Composé de trente-trois panneaux différents en tout, c'est la section centrale de neuf panneaux, représentant l'histoire de la Genèse qui se trouvent au cœur du plafond ; et qui pourrait être considéré comme le chef-d'œuvre de Michel-Ange. Le Déluge est le deuxième de ces panneaux, et raconte l'histoire du Grand Déluge, lorsque Dieu a noyé la Terre, sauf les occupants de l'Arche de Noé ; qui est visible ici en arrière-plan, flottant sur la montée des eaux. L'Ancien Testament est un texte plus brut, plus violent que le Nouveau, et Michel-Ange ici ne craint pas la notion d'un Dieu vengeur. La peinture est une masse d'énergie qui se tord, alors que des personnages nus cherchent à échapper à la montée des eaux ; la peinture transmet efficacement le sentiment de panique avec des coups de pinceau musclés détaillant les formes déformées des personnes condamnées.

Partout où l'on regarde dans ce tableau, il y a du désespoir, un nœud de personnages au premier plan à gauche escaladant un rocher stérile (et dans un cas un arbre foudroyé aux membres nus, le manque de feuilles de l'arbre étant sûrement un clin d'œil à la façon dont la vie s'en va le monde) se reflète sur la droite par un autre groupe regroupé sous un abri rudimentaire. Au centre de l'image se trouve la scène la plus désespérée de toutes, un groupe dans un bateau qui est visiblement en train de chavirer - sûrement une métaphore de l'impuissance de l'homme face à Dieu tout-puissant. Les seuls à être sauvés sont ceux de l'Arche, que l'on peut voir ici encore en train de travailler frénétiquement, le châtiment de Dieu venant peut-être un peu plus tôt que prévu par Noé.

Mais fait-il autre chose ici ? La scène est si désespérée, et la destruction si visiblement imminente, que le spectateur est obligé de s'interroger sur le bien-fondé d'une telle vengeance. Certes, la relation de Michel-Ange amoureux de la vie avec l'Église était parfois difficile à concilier avec ses tendances hédonistes (dans les années suivantes, El Greco devait le considérer comme insuffisamment chrétien), il ne voulait pas peindre le plafond de la chapelle Sixtine, étant occupé à la temps sur la tombe du pape Jules II, et se considérant plus sculpteur que peintre. Des éléments de cette œuvre peuvent nous conduire aux romantiques français de plusieurs siècles plus tard comme Eugène Delacroix et Théodore Géricault. Il a même écrit un poème détaillant à quel point c'était une expérience désagréable. Dans ce contexte, est-il possible que la nature viscérale de ce tableau soit destinée à inviter à la critique ? Faire en sorte que le spectateur remette en question la justesse des actions de Dieu ?

Quelle que soit la motivation de Michel-Ange, ce qui est incontestable, c'est la puissance de cette peinture. Son énergie est presque aussi écrasante que l'eau.

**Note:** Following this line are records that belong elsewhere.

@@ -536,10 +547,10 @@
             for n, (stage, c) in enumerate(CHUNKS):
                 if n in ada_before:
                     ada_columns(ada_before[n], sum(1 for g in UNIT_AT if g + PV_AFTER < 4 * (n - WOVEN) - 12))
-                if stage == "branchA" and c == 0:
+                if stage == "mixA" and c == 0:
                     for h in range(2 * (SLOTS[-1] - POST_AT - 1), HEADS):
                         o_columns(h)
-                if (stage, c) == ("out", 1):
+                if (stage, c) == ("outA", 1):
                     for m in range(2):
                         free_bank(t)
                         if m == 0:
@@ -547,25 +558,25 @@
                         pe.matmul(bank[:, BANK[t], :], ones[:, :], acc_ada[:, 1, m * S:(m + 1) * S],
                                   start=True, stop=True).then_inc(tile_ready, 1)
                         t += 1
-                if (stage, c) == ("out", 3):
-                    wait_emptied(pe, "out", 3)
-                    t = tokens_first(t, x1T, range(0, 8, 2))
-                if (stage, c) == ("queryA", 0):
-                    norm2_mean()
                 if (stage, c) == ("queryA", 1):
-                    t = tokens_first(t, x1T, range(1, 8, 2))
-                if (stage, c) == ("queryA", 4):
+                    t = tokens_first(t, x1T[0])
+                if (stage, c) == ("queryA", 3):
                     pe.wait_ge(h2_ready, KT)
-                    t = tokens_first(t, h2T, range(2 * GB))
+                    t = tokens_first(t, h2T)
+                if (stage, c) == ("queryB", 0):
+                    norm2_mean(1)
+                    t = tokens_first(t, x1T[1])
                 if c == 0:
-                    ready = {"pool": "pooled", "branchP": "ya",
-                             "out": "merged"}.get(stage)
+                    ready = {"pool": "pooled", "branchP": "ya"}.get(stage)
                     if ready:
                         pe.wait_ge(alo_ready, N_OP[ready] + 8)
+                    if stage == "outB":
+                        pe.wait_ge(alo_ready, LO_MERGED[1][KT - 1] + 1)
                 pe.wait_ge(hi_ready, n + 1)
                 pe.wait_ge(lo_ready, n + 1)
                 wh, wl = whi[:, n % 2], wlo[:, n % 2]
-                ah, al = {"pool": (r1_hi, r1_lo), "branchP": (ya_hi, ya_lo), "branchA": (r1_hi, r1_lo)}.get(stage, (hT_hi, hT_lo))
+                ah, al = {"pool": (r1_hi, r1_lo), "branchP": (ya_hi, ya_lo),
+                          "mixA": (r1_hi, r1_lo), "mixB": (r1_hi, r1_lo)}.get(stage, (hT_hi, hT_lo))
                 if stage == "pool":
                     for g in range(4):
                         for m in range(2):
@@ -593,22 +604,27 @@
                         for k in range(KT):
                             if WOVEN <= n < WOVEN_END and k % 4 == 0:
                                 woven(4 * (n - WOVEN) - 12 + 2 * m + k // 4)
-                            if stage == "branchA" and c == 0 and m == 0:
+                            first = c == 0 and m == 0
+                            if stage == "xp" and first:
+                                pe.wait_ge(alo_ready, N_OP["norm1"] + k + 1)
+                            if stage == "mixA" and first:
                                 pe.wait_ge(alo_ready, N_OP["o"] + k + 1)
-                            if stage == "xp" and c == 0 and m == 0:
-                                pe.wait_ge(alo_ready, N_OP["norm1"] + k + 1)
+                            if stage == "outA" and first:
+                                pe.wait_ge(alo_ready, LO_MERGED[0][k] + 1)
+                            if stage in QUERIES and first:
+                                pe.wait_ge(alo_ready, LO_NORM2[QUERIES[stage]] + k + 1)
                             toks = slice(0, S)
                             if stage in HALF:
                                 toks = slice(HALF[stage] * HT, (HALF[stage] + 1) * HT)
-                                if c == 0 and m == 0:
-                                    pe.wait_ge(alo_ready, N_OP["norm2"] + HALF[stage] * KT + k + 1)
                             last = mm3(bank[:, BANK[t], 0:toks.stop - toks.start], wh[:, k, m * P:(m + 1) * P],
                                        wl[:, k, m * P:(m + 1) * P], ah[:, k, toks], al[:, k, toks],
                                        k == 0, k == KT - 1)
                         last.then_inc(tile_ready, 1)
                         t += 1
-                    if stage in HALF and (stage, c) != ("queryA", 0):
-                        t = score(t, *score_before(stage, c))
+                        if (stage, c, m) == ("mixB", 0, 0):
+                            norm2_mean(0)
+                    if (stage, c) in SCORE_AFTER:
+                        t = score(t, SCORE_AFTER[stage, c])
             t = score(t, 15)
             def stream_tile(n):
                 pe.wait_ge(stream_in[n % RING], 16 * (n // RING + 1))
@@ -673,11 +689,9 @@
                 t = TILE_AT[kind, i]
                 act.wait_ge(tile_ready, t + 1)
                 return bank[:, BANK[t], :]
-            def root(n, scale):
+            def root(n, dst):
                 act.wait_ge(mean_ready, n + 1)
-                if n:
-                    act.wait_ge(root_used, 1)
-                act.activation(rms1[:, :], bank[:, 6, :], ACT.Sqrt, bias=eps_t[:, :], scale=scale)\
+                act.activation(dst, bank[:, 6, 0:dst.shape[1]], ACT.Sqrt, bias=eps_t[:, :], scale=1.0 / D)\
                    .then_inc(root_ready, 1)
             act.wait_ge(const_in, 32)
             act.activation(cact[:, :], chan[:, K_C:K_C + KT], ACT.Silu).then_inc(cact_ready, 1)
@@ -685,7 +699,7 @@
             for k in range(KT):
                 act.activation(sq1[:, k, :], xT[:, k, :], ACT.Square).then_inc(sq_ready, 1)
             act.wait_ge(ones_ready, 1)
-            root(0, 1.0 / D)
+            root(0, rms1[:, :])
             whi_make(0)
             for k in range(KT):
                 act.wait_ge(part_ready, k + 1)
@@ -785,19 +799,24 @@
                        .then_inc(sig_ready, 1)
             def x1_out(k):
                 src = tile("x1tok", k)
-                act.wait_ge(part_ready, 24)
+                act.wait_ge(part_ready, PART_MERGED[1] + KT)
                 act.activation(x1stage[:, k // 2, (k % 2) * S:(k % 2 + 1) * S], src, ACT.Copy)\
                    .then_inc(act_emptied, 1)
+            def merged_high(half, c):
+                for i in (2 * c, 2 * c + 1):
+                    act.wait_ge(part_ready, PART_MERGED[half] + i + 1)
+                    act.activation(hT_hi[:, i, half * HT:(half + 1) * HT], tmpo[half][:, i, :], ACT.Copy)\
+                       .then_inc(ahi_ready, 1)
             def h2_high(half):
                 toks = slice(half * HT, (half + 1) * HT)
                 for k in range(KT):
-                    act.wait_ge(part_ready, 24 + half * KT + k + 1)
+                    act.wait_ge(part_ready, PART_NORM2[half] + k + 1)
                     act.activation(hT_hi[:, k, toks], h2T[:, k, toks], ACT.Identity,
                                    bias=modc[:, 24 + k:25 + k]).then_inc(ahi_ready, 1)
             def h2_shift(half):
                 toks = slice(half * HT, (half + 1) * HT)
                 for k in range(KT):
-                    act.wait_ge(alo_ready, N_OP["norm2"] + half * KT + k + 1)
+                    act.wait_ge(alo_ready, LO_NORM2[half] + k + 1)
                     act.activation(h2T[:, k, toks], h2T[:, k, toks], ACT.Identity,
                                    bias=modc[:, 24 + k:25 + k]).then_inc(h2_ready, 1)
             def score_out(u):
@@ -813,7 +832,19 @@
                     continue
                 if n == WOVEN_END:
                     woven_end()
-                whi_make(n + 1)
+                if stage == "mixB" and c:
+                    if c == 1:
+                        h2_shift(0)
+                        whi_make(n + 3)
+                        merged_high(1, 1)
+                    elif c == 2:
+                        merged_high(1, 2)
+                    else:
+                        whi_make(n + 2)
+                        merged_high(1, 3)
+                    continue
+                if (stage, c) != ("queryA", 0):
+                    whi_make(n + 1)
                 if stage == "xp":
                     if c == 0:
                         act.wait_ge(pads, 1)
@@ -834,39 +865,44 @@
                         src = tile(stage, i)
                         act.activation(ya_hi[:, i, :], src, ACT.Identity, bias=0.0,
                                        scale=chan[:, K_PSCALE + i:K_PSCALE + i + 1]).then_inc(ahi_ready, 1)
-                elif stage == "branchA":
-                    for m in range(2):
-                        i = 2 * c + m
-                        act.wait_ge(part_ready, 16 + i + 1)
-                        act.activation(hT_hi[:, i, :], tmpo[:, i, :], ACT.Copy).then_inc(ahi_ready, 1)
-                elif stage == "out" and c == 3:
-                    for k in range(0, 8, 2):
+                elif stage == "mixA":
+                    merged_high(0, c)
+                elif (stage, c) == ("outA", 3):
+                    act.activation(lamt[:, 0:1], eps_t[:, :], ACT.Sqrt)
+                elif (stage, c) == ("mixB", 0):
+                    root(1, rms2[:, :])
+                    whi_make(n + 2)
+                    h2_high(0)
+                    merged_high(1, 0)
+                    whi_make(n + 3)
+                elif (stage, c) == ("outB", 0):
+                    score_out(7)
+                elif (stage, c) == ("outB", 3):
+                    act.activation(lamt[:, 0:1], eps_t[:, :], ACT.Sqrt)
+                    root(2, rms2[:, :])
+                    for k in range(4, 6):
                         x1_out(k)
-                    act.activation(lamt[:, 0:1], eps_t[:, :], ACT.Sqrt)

L'utilisation de la couleur est magistrale, les eaux sont d'un blanc et d'un gris impitoyables plutôt que d'un bleu parfait. Ce vide furieux et orageux est la toile de fond parfaite pour les tons chair vifs de son peuple alors qu'il tente en vain de s'échapper. Les corps sont représentés avec la précision anatomique habituelle de Michel-Ange et son œil pour la beauté, en particulier de la forme masculine. Les parties humaines de la peinture sont pleines d'action, les corps sont serrés les uns contre les autres, le niveau de détail est incroyable. Mais l'aspect peut-être le plus touchant du Déluge est l'image d'un homme tenant tendrement le corps noyé d'un autre, vraisemblablement son fils. Ainsi, nous avons un acte d'amour au milieu d'un tableau sur la rétribution. Quant à savoir si cela représente l'amour divin ou le genre plus humain, c'est au spectateur de juger.